At the Penna Shaft, hoisting began for the first time at the new safety factor
of 4.0 to 1, increasing the skip load from the Level 220 loadout at the bottom
of the shaft to 18 tons per skip. Both the Level 220 loadout and the mid shaft
dump were completed during the first quarter. The mid shaft dump will reduce the
amount of waste hoisted to surface and provide an additional source of rock fill
for the upper levels. Other underground construction activity included the
installation and commissioning of the second Geho pump on Level 122, the
maintenance facilities on Level 134 and commencement of development of the ore
silo on Level 215. Development is now through the ore on the lower levels of the
Penna Shaft with initial ore production from the higher gold grade mining blocks
planned for May, contributing to the planned ramp up in gold production in the
last three quarters of 2002.
In the processing plant, a ball mill has been procured and is being refurbished
for the expanded grinding circuit. A contract for the grinding bay was awarded
and the ball mill foundations have been completed. In addition, a contract was
awarded for the foundation work on the precious metals circuit and construction
has now begun. The processing plant is expected to commence operation at 7,000
tons per day in October.
EXPANDING PROPERTY POSITION
Agnico-Eagle has recently agreed to acquire two gold properties, increasing its
property position in the Bousquet Cadillac Mining Belt. The first was the
Ellison property, consisting of eight contiguous claims between Barrick's
Bousquet Mine and Cambior's Doyon Mine. Under a letter of intent signed with
Yorbeau Resources Inc., Agnico-Eagle will acquire a 100% undivided interest in
the Ellison property for C$500,000, a net smelter royalty varying from 1.5% to
2.5% and an additional cash payment of C$500,000 upon commencement of commercial
production. The Ellison property contains three mineralized zones. A previous
estimate of the mineral resource on Ellison yielded 861,000 tons grading 0.20
ounces per ton gold.
The second acquisition consisted of two claim blocks, the Zulapa and Tonawanda
properties, located approximately 10 kilometres east of the LaRonde Mine. Under
an agreement with Breakwater Resources Ltd., Agnico-Eagle has the option to
acquire a 60% undivided interest in the properties for C$200,000 and a
commitment to invest C$3.5 million in exploration on the properties over a five
year period. Agnico-Eagle also has the option to increase its interest in the
properties to 80%. A gold zone was previously intercepted by three diamond drill
holes on the Cadillac fault at a vertical depth of approximately 1,900 feet. All
three holes returned mineralization with the first hole grading 0.29 ounces of
gold per ton over a true thickness of 26 feet, the second 0.64 ounces of gold
per ton over seven feet and the last 0.25 ounces of gold per ton over seven
feet. The Company is preparing a program to test the extent of the
mineralization in all directions.
The Longitudinal illustrations that detail the drill results presented in
this report can be viewed and/or downloaded from the Company's website:
www.agnico-eagle.com (Press Release) or
http://files.newswire.ca/3/drillingprogramzone22.gif
http://files.newswire.ca/3/long_20n1.gif
http://files.newswire.ca/3/long_20n2.gif
http://files.newswire.ca/3/long_20n3.gif
http://files.newswire.ca/3/long_20s.gif
This press release contains certain "forward-looking statements" (within the
meaning of the United States Private Securities Litigation Reform Act of 1995)
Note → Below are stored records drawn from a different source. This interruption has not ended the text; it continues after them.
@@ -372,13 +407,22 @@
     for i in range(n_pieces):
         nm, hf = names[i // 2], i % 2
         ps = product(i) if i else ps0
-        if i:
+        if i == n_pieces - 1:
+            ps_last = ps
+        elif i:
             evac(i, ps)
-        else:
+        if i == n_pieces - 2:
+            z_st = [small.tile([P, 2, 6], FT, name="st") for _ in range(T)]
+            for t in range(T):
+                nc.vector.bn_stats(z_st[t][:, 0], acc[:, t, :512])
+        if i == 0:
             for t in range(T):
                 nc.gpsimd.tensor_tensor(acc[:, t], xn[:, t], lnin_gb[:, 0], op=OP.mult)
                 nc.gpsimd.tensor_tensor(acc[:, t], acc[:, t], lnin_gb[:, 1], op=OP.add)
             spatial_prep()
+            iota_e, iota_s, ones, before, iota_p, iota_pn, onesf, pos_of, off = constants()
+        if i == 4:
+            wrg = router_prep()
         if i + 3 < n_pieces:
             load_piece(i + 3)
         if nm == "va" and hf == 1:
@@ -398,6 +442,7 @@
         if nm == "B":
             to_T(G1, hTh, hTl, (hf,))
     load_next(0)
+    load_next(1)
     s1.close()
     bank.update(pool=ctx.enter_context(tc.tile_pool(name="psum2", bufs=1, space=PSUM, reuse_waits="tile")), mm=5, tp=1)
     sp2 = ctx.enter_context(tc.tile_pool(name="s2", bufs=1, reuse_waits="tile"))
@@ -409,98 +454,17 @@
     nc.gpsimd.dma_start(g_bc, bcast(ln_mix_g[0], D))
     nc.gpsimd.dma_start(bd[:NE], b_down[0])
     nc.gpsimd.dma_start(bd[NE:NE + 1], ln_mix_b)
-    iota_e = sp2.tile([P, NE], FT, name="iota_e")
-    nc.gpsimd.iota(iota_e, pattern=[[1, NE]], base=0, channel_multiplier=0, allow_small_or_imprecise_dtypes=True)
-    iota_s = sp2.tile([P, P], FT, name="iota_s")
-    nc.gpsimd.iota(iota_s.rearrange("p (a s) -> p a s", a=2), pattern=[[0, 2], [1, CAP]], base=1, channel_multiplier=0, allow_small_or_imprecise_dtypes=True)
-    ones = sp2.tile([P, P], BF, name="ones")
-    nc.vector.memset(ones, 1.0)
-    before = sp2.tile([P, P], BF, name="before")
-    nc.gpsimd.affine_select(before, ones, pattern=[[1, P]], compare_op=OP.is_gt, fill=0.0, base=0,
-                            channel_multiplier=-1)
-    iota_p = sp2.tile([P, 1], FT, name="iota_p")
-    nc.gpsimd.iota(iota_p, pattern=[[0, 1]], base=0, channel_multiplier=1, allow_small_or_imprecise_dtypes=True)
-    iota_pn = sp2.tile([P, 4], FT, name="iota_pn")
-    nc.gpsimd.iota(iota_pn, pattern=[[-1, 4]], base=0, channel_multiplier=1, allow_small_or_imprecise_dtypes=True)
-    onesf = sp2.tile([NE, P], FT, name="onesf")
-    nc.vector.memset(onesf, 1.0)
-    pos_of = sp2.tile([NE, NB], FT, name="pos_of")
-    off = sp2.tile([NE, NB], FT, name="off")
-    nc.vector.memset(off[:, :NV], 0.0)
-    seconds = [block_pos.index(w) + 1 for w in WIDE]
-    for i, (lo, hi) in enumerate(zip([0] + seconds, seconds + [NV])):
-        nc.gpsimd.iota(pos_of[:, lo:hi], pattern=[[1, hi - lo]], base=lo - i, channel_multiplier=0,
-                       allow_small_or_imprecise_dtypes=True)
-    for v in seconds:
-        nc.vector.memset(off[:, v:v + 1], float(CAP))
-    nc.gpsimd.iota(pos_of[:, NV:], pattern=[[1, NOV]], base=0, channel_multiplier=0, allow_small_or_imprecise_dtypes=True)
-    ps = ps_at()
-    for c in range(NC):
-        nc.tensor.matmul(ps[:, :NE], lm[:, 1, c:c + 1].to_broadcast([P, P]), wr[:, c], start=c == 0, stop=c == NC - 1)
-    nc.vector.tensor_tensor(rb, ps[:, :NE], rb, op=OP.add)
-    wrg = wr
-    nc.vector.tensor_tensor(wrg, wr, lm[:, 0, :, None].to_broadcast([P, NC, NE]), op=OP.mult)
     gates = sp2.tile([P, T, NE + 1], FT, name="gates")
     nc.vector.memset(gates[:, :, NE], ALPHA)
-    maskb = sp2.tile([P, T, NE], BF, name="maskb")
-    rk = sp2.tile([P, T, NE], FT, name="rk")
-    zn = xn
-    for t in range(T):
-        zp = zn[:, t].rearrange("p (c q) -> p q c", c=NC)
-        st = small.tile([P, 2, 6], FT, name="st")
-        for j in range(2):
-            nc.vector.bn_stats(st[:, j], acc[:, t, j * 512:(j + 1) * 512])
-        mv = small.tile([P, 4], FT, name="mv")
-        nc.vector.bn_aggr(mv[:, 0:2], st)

that involve a number of risks and uncertainties. There can be no assurance that
such statements will prove to be accurate; actual results and future events
could differ materially from those anticipated in such statements. Risks and
uncertainties are disclosed under the heading "Risk Factors" in the Company's
Annual Information Form (AIF) filed with certain Canadian securities regulators
(including the Ontario and Quebec Securities Commissions) and with the United
States Securities and Exchange Commission (as Form 20-F).
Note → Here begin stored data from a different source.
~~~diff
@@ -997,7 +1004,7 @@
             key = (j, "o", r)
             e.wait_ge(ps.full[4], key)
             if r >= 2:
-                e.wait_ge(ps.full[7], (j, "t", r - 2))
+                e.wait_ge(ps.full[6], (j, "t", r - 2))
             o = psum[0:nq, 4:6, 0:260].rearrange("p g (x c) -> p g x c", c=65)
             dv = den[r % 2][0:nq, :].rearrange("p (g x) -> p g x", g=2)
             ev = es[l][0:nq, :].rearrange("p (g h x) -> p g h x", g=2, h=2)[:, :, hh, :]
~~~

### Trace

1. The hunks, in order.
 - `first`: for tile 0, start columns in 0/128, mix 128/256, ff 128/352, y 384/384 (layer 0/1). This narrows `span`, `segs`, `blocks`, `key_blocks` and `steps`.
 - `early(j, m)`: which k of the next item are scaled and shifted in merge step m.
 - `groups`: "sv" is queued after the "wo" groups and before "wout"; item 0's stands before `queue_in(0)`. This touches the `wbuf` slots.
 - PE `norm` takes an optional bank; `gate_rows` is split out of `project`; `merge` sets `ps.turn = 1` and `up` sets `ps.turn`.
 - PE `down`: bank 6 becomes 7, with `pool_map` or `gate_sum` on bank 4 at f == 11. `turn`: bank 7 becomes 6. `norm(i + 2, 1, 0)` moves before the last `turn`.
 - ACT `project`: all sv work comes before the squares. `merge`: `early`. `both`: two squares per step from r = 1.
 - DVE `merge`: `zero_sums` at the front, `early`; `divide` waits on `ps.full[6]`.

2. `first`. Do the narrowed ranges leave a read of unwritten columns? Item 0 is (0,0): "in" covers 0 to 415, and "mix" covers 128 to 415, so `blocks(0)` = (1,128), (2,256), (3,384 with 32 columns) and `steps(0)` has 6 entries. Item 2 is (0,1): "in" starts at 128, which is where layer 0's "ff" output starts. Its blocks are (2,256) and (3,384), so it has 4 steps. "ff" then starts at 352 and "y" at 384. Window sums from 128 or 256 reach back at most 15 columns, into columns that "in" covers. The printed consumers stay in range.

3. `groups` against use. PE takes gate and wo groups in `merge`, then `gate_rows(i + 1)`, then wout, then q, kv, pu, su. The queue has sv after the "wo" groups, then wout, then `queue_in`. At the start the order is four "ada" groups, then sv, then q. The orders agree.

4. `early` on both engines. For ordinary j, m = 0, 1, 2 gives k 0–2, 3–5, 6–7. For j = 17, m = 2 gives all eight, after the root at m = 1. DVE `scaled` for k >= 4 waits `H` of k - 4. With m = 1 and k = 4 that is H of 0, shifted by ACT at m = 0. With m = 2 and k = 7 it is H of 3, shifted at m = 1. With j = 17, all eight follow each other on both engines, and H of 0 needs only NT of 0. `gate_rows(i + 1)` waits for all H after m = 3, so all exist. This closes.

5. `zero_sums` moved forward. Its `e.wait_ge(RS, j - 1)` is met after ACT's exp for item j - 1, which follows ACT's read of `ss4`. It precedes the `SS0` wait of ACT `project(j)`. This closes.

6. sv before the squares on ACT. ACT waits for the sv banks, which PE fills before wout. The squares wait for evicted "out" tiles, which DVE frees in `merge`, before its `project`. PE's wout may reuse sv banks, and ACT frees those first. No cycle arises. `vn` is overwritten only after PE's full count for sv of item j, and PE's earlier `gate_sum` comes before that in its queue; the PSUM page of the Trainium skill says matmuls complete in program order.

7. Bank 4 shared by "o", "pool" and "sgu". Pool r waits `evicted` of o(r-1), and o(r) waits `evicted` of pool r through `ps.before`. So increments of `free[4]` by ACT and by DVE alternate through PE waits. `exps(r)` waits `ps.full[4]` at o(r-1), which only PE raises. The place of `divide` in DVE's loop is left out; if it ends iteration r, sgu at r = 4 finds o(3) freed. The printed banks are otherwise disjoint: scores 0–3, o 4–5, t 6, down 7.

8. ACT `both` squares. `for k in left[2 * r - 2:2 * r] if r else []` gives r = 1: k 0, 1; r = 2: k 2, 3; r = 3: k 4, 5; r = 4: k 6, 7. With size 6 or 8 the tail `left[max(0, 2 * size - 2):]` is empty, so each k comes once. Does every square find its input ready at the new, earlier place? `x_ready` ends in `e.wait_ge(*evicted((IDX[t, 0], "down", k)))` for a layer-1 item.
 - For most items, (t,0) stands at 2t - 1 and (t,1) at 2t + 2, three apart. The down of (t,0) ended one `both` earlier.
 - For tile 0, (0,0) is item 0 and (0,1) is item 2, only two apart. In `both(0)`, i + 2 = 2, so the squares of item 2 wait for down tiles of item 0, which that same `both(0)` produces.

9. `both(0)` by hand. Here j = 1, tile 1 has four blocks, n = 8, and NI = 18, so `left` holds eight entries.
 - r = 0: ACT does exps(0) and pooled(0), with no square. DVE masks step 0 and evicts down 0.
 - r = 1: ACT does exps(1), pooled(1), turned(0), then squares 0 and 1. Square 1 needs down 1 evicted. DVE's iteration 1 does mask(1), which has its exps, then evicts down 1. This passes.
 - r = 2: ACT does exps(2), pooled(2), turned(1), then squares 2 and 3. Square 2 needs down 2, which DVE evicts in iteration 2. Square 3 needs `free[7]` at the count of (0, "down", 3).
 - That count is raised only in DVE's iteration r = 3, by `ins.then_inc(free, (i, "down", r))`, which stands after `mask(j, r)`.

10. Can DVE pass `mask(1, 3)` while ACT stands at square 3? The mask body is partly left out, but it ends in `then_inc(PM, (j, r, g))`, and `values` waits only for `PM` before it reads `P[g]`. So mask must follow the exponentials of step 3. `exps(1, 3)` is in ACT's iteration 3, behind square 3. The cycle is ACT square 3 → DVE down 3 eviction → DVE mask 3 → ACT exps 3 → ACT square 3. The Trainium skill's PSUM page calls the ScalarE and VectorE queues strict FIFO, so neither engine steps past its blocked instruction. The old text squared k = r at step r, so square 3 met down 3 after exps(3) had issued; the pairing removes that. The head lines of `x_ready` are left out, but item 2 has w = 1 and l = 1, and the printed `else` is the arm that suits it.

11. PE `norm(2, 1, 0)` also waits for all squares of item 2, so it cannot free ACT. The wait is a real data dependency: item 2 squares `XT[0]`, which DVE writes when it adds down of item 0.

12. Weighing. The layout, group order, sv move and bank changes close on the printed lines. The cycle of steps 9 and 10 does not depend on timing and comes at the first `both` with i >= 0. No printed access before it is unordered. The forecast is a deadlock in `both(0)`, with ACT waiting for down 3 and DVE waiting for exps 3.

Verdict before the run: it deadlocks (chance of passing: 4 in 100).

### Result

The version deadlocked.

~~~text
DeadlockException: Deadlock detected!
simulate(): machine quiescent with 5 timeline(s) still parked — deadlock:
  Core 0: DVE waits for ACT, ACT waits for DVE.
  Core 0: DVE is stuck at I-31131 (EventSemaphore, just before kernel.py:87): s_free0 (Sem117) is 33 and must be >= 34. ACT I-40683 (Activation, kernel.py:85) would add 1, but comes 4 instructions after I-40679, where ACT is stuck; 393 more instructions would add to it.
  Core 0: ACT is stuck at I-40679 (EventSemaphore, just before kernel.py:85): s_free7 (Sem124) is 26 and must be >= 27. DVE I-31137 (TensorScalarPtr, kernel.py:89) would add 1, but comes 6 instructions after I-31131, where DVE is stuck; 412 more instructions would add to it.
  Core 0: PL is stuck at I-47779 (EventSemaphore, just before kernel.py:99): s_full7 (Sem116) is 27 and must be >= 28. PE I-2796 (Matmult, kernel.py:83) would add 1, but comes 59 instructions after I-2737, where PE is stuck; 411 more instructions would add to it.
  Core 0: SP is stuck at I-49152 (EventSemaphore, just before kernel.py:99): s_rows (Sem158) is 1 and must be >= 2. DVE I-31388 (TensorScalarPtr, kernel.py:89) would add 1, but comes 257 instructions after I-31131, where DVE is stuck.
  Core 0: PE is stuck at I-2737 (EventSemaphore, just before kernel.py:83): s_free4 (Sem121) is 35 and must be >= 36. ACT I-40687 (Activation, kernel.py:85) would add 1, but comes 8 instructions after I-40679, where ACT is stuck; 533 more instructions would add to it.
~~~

Agnico-Eagle Mines Limited is an established Canadian gold producer with
operations located principally in Northwestern Quebec and exploration and
development activities in Canada and the Southwestern United States. Agnico-
Eagle's operating history includes almost three decades of gold production
primarily from underground mining operations. The Company is focused on an
expansion program at LaRonde that is expected to increase annual gold production
and reduce cash costs to produce an ounce of gold. Current proven and probable
mineral reserves stand at 3.3 million contained ounces, with an additional 5.2
million ounces in the mineral resource category at its LaRonde Mine.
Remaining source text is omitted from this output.